Seamen's and Soldiers' False Characters Act 1906
- Parliament of the United Kingdom
- Long title: An Act to amend the Law relating to the falsification of Seamen's and Soldiers' Certificates of Service or Discharge, and to false statements made, used, or given in connection with Entry or Enlistment into His Majesty's Naval, Military, or Marine Forces.
- Citation: 6 Edw. 7. c. 5
- Territorial extent: United Kingdom

Dates
- Royal assent: 22 June 1906
- Commencement: 22 June 1906
- Repealed: 21 July 2008

Other legislation
- Amends: Naval Enlistment Act 1853;
- Amended by: Criminal Justice Act 1948; Criminal Justice Act (Northern Ireland) 1953; Criminal Procedure (Scotland) Act 1975; Reserve Forces Act 1980; Forgery and Counterfeiting Act 1981; Criminal Justice Act 1982;
- Repealed by: Statute Law (Repeals) Act 2008

Status: Repealed

Text of statute as originally enacted

Revised text of statute as amended

= Seamen's and Soldiers' False Characters Act 1906 =

Act of the Parliament of the United Kingdom

The Seamen's and Soldiers' False Characters Act 1906 (6 Edw. 7. c. 5) was an act of the Parliament of the United Kingdom. The act criminalised the forgery of discharge papers, held by those leaving the British armed forces. It also criminalised the use of false character statements by those seeking to join the armed forces and the making of such statements. The act was superseded in part by later legislation and there are no known prosecutions made under it. The act was repealed in 2008 following a recommendation by the Law Commission.

== Description ==
The act was passed at a time when there were many British ex-servicemen seeking employment. A veteran's discharge papers listed his period of service and reason for leaving the forces. They were their only means of explaining to a prospective employer their absence from the civilian workforce during their term of enlistment.

The act, which received royal assent on 22 June 1906, contains three sections. Section 1 criminalised the forging of discharge certificates of seamen or soldiers and also the impersonation of a holder of a certificate. The punishment stipulated by the act was a sentence of imprisonment (with or without hard labour) for a month or a fine of up to £20 for a first offence and a prison term of up to three months for subsequent offences. This section also defined the term "seaman" as any man who had served in His Majesty's naval forces and "soldier" as "a man who has served in His Majesty's military or marine forces".
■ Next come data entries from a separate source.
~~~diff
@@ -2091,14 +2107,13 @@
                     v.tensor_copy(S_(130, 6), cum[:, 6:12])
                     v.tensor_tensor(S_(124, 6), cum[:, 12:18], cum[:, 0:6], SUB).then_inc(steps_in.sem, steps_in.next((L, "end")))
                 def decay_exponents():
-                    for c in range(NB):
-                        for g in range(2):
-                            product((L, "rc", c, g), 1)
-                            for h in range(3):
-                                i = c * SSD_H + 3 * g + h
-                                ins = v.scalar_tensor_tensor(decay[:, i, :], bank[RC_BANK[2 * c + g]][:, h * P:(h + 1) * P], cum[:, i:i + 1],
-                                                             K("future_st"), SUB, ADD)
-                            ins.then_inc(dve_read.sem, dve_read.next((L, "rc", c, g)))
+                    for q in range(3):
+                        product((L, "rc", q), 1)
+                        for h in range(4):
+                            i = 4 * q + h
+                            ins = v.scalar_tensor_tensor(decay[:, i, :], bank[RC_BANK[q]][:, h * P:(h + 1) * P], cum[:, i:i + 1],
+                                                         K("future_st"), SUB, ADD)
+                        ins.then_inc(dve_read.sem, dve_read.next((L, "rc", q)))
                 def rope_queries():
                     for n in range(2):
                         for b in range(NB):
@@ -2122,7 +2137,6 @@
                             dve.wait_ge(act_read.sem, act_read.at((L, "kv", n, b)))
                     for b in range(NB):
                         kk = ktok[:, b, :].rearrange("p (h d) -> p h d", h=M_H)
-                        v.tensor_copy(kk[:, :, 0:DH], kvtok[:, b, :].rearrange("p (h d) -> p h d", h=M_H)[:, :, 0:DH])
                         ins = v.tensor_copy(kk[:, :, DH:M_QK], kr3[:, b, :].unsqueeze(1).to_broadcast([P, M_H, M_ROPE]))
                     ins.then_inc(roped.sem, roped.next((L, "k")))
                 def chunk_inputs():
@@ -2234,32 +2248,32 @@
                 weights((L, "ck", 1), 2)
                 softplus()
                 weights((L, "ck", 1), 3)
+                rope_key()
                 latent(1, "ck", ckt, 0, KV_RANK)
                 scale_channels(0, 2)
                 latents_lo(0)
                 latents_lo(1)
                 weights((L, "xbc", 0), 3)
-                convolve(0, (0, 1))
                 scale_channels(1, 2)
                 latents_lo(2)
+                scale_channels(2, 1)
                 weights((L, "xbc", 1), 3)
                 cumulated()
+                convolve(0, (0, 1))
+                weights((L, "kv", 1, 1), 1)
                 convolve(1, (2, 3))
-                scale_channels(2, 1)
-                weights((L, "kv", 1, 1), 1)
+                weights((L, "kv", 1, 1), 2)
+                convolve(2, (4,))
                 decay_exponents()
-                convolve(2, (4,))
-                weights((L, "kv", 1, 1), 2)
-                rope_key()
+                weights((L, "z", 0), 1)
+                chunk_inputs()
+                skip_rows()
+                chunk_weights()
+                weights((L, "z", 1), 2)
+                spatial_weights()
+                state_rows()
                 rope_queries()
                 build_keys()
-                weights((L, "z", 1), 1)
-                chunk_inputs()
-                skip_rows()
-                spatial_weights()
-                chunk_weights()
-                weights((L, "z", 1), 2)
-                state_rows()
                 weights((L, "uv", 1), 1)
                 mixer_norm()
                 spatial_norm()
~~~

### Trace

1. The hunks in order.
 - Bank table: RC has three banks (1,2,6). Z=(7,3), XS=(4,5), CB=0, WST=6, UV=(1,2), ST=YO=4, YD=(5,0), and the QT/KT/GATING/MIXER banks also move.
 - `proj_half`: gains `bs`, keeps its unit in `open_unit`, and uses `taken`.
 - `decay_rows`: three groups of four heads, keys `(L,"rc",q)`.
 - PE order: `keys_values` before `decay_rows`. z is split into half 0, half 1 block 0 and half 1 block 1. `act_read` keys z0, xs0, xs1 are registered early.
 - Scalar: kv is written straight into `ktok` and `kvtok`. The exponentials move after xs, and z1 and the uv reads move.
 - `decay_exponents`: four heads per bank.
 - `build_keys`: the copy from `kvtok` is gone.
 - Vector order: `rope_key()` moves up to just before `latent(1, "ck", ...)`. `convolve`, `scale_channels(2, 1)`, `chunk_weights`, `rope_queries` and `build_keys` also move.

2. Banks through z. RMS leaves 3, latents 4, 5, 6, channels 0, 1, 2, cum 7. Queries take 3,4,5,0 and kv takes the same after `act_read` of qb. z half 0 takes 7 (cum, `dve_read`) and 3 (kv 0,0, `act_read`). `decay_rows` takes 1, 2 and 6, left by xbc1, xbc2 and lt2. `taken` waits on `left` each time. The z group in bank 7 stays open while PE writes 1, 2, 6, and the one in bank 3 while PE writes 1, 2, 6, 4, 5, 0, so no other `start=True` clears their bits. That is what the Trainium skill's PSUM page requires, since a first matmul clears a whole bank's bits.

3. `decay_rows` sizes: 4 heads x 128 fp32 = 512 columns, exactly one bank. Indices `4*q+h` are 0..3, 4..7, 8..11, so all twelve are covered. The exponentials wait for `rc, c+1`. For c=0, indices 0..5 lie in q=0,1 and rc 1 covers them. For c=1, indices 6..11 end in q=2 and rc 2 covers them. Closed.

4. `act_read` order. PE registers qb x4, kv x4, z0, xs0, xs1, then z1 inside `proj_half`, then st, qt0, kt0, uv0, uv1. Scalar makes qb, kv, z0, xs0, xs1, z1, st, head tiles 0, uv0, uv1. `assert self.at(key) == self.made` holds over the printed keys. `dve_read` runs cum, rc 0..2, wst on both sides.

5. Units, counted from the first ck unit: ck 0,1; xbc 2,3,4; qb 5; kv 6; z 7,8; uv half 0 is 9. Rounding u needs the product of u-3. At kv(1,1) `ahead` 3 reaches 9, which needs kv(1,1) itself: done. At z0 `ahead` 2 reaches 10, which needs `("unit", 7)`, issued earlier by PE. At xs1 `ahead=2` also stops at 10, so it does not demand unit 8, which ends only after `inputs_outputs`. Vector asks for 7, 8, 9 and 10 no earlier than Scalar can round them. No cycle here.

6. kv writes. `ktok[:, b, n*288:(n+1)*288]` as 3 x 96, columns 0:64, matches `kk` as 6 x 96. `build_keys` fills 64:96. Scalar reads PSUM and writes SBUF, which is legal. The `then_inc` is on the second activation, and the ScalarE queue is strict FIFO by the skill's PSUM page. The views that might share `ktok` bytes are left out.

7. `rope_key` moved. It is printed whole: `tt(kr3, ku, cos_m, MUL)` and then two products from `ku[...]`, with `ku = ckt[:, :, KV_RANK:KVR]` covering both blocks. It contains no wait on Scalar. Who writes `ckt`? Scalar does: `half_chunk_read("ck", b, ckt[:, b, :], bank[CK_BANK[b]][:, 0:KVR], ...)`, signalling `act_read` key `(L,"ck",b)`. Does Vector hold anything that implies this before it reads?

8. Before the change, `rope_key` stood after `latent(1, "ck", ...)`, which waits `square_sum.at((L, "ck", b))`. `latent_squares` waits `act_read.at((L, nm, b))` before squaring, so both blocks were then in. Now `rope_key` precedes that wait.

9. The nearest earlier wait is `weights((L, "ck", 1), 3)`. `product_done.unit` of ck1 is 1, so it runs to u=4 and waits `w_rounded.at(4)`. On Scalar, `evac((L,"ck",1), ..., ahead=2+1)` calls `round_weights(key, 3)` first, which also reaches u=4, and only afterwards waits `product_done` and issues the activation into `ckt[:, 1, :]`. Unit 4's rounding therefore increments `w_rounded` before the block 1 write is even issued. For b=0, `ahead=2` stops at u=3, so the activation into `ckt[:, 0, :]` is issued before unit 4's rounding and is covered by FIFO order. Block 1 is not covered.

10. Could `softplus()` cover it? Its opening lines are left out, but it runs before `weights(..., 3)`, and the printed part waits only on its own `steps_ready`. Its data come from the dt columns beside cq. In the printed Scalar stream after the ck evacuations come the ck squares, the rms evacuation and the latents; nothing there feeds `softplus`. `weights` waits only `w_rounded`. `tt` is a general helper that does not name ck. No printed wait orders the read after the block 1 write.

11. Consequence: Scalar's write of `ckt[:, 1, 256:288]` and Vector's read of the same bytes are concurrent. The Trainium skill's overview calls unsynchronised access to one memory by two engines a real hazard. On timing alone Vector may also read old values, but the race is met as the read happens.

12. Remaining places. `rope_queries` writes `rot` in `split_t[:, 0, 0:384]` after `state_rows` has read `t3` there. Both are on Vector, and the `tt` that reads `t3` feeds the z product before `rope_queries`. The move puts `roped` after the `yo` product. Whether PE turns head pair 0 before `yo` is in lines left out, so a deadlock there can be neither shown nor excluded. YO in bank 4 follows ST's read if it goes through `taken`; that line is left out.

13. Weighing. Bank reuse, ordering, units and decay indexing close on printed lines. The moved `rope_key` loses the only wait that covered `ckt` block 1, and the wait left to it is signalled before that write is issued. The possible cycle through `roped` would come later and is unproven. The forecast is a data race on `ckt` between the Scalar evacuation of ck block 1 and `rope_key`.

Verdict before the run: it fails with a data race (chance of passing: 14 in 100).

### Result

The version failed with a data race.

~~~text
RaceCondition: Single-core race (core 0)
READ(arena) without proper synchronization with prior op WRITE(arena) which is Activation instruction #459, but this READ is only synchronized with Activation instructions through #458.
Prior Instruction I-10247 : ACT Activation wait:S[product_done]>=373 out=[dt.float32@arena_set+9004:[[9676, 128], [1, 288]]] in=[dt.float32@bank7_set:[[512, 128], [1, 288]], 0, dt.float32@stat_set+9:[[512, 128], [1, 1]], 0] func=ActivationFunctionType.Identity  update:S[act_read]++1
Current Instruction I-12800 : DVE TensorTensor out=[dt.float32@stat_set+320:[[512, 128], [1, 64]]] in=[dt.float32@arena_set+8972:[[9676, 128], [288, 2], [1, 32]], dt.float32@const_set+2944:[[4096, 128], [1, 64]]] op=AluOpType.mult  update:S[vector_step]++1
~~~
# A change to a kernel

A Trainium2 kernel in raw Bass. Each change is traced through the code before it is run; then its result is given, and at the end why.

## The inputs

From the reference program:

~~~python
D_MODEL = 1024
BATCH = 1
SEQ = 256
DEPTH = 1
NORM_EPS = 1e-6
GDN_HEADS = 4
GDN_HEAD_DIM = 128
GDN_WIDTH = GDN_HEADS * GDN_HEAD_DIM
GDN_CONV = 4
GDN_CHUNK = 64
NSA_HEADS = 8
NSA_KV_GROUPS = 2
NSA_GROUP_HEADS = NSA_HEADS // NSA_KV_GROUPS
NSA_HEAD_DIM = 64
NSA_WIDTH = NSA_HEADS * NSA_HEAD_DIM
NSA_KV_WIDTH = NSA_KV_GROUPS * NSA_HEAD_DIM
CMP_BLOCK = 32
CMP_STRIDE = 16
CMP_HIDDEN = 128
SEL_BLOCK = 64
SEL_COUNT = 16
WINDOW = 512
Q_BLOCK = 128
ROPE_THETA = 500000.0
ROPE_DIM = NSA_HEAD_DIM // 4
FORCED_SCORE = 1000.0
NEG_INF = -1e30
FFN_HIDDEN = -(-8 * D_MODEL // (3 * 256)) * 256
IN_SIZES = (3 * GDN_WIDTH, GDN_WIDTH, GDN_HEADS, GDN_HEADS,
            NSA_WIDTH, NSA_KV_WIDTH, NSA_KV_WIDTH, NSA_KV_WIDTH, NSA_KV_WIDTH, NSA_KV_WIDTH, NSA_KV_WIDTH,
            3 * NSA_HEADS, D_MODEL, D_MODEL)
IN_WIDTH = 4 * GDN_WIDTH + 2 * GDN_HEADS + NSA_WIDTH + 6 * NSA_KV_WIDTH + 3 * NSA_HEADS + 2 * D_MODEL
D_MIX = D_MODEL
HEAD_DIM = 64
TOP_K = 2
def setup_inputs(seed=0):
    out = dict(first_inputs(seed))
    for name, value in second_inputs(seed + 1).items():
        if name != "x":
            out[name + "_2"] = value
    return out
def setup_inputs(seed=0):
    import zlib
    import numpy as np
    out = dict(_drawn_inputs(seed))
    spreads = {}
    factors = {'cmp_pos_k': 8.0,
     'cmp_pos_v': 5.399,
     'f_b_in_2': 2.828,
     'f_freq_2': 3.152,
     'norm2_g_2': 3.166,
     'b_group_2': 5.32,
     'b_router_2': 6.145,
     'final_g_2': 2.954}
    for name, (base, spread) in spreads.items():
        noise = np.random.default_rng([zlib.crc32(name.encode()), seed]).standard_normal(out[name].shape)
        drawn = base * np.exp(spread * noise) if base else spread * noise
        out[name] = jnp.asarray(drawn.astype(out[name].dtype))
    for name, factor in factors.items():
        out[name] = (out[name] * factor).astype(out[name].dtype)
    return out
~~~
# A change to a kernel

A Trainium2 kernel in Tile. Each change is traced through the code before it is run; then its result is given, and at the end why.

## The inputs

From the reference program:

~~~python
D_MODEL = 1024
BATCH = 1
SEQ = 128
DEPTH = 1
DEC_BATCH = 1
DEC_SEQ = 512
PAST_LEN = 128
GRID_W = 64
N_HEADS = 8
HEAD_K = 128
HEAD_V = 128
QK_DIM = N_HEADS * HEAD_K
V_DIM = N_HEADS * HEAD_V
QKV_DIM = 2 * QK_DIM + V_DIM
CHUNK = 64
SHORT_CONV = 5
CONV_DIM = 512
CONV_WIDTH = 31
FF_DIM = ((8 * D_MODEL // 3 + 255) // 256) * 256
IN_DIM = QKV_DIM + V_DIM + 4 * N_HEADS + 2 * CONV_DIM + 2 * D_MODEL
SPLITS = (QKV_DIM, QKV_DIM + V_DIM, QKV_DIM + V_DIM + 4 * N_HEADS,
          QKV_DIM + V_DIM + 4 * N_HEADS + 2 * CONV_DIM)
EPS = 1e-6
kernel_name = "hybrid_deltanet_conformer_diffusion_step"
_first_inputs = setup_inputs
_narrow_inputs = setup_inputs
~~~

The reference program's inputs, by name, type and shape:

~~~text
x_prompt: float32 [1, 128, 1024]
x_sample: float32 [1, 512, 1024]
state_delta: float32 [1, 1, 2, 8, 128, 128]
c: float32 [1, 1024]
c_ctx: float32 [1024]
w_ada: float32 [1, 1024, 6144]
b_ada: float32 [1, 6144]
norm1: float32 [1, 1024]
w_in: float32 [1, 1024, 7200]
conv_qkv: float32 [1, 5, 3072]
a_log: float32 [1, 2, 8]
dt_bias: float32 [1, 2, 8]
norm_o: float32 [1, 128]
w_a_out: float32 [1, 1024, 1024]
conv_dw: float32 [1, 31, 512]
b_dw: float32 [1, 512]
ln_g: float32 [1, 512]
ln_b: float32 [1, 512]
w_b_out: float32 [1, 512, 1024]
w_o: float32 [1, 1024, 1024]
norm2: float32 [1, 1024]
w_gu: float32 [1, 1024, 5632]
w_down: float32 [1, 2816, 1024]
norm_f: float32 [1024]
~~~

Section 2 established an offence for any prospective member of the armed forces to use a forged character statement to enter the forces and for any person to create a false statement to support the entry of another into the forces. The penalty for this was a £20 fine.

Section 3 of the act extended a previous offence, under the Naval Enlistment Act 1853 (16 & 17 Vict. c. 69), of making a false statement to gain entry to the naval service to apply also to the naval reserve.

No prosecutions are known to have been made under any sections of the act.

== Repeal ==
The Section 1 offence of forging papers was repealed by the Forgery and Counterfeiting Act 1981. Its only outstanding effect was to criminalise the impersonation of a current or former member of the armed forces. This could also, where the intention was to make a gain or cause another a loss, be prosecuted as a fraud by false representation under the Fraud Act 2006.

Although it remained in force, section 2 of the act was effectively superseded by offences created under the Army Act 1955 (3 & 4 Eliz. 2. c. 18), Air Force Act 1955 (3 & 4 Eliz. 2. c. 19) and Armed Forces Act 1966 (for the Royal Navy) and the Reserve Forces Act 1996, which included greater penalties. Such an offence could also be prosecuted under the Fraud Act 2006.

Because the act was so little used and the offences prosecutable under other acts, the Law Commission recommended repeal of the entire act in its 18th Report on Statute Law Repeals of January 2008.

The whole act was repealed by section 1(1) of, and group 4 of part 1 of schedule 1 to, the Statute Law (Repeals) Act 2008, which came into force on 21 July 2008.

Despite the act being repealed, its prohibition on civilians dressing as a member of the armed forces continues to be regularly featured in lists of "strange UK laws".